Hexadecimal number system is another important number system widely used in microprocessors and computers. The radix in this system is 16 and as such there are 16 basic symbols 0 through 9 and A through F. also by using 4 bits, it is possible to represent all the basic hexadecimal numbers. It is possible to code each decimal digit using binary digits. This is called the Binary coded Decimal or BCD representation. George Boolean developed an algebra known Boolean algebra to evaluate the truth or falsity of a set of propositions either singly or joined to gather by the basic logical connections. Boolean algebra uses three basic operations: AND function, (similar to multiplication) OR function (similar to addition) and NOT function (similar to complementation) OR, AND and NOT gates are called Basic gates. NAND and NOR gates are called Universal gates.
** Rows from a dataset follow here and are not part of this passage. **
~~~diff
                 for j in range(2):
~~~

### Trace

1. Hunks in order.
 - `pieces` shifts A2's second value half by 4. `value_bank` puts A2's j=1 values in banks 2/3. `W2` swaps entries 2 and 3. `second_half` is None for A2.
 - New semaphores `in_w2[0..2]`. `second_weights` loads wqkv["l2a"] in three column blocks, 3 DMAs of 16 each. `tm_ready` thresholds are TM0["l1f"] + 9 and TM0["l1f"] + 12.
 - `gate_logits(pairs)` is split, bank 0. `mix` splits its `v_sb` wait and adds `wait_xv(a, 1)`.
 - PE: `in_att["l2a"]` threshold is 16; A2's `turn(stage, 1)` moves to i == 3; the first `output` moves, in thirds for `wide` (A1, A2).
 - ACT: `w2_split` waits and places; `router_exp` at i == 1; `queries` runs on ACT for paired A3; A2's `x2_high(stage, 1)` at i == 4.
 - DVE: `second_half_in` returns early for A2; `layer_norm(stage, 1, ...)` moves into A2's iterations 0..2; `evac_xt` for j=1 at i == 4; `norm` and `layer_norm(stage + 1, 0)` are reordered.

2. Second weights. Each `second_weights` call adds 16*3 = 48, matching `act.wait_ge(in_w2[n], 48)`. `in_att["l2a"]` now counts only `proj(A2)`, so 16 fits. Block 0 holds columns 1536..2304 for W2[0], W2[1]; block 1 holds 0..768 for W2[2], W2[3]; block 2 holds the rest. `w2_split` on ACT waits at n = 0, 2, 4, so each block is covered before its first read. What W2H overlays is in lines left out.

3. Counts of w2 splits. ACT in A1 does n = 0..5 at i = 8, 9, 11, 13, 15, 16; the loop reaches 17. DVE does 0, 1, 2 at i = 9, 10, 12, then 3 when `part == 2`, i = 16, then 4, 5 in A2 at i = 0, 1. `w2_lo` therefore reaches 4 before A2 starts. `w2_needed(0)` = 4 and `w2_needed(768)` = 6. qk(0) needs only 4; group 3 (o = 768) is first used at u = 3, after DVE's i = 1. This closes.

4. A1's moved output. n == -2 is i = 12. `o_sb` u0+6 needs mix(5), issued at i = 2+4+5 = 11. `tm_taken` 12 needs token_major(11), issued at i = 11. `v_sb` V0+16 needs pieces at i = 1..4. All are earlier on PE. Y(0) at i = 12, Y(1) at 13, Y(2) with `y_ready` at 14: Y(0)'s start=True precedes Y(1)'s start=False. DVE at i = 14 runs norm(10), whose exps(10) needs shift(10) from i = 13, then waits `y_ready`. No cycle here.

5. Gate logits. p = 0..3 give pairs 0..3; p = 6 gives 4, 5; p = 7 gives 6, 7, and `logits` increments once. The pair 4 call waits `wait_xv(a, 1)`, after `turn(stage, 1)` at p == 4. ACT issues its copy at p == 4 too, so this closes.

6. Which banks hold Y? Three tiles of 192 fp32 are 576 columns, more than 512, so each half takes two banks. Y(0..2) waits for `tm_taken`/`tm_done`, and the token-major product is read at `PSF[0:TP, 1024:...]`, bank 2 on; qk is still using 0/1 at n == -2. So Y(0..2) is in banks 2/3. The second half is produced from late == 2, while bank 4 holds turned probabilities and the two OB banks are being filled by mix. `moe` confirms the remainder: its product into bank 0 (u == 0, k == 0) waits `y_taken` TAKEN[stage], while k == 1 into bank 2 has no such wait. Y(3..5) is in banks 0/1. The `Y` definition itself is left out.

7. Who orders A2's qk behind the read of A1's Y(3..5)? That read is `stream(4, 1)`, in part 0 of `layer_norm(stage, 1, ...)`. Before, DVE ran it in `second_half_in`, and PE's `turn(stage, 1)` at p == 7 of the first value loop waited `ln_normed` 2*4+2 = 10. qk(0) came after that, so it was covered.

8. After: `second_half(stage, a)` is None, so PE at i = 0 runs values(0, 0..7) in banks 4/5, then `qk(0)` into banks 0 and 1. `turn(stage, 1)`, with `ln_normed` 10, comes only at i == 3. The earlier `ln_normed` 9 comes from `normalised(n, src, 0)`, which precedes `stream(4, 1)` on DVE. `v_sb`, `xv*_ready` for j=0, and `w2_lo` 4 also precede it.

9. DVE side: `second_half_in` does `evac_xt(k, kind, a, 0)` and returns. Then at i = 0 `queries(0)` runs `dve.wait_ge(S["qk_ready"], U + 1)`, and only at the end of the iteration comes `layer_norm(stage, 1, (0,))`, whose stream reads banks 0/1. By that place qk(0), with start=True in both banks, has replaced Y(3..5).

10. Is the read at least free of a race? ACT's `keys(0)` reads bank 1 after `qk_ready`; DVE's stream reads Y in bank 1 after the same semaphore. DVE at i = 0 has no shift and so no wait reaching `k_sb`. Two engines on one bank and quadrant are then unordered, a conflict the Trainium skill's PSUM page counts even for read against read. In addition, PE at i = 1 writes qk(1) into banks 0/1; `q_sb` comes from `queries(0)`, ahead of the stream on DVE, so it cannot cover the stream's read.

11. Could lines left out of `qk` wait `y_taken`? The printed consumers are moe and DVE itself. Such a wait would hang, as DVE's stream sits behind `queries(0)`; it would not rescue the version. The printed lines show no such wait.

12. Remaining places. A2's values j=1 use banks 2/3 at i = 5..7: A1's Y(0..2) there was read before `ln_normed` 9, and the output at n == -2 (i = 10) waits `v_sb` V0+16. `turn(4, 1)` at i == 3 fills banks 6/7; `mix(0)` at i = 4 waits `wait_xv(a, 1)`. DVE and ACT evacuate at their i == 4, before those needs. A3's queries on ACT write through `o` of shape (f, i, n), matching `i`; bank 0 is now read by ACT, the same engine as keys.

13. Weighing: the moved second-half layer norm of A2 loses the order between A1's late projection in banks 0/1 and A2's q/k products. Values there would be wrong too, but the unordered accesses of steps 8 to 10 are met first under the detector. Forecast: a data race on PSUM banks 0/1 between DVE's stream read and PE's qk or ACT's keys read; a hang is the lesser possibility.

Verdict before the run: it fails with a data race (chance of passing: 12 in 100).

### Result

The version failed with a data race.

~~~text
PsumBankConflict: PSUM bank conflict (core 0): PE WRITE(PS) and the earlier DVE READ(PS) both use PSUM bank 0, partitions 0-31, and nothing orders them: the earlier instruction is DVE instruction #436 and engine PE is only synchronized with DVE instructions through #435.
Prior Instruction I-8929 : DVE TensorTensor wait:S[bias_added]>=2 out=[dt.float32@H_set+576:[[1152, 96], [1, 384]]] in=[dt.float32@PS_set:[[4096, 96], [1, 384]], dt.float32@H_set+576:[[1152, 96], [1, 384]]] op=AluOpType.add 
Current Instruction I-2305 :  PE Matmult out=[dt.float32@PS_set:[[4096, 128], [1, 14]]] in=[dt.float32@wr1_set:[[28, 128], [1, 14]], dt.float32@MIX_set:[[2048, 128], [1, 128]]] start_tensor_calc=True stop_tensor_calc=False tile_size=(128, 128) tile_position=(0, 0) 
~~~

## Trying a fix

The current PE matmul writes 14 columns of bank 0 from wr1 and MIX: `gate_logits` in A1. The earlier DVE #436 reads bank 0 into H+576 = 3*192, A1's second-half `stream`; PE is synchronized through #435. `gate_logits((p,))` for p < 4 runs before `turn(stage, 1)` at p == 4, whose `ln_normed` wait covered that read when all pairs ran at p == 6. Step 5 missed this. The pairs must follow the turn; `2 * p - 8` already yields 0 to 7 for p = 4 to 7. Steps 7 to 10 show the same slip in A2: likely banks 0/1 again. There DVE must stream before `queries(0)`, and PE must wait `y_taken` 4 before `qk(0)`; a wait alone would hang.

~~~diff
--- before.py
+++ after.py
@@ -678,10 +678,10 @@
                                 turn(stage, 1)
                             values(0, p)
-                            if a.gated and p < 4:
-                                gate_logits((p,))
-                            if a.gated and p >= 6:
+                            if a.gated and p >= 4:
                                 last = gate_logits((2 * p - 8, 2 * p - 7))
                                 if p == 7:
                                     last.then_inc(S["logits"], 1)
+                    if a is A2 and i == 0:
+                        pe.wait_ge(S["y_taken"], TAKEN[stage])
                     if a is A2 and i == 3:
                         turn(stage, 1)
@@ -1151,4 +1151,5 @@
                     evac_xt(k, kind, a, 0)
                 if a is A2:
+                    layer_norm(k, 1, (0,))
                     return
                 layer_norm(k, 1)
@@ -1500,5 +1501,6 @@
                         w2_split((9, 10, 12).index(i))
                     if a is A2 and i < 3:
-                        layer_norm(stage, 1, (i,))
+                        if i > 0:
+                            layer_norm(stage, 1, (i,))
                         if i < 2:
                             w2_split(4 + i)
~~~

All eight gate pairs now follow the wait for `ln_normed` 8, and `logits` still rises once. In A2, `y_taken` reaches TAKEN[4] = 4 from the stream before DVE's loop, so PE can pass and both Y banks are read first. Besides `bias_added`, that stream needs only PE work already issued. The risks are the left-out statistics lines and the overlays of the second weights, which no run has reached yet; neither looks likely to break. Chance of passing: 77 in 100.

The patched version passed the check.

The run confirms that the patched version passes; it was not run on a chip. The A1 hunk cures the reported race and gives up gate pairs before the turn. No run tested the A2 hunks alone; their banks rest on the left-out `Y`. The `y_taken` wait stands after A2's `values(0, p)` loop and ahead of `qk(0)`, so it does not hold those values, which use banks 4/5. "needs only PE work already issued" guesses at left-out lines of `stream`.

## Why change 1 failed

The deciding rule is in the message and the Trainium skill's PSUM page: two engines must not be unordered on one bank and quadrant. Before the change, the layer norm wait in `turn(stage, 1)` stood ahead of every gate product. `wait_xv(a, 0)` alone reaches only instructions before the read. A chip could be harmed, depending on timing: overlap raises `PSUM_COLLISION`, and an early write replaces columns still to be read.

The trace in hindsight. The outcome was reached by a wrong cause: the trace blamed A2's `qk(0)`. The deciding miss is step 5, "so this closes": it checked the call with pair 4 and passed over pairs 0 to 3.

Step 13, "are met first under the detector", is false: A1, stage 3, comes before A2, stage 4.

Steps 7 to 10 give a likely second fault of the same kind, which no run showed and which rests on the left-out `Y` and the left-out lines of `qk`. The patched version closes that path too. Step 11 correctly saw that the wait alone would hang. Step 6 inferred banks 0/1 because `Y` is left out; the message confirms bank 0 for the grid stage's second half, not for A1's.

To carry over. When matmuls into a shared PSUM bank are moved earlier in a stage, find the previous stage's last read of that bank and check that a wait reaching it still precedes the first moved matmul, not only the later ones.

The logic circuits used to realize the Boolean expressions are known as Combinational circuits. Sequential circuit is one, the output is not only a function of present input, but also is a function of the past events. These circuits are incorporated in most digital systems as counters, sequence generators etc. Examples for combinational circuits are adders, sub tractors etc. Applications: Digital circuits are used in the construction of Shift Registers, Counter, Multivibrators and Digital systems like Calculators and Computers. Points to be remembered: Construction of Basic gates, Universal gates and design of half and full adders using universal, logic and basic gates.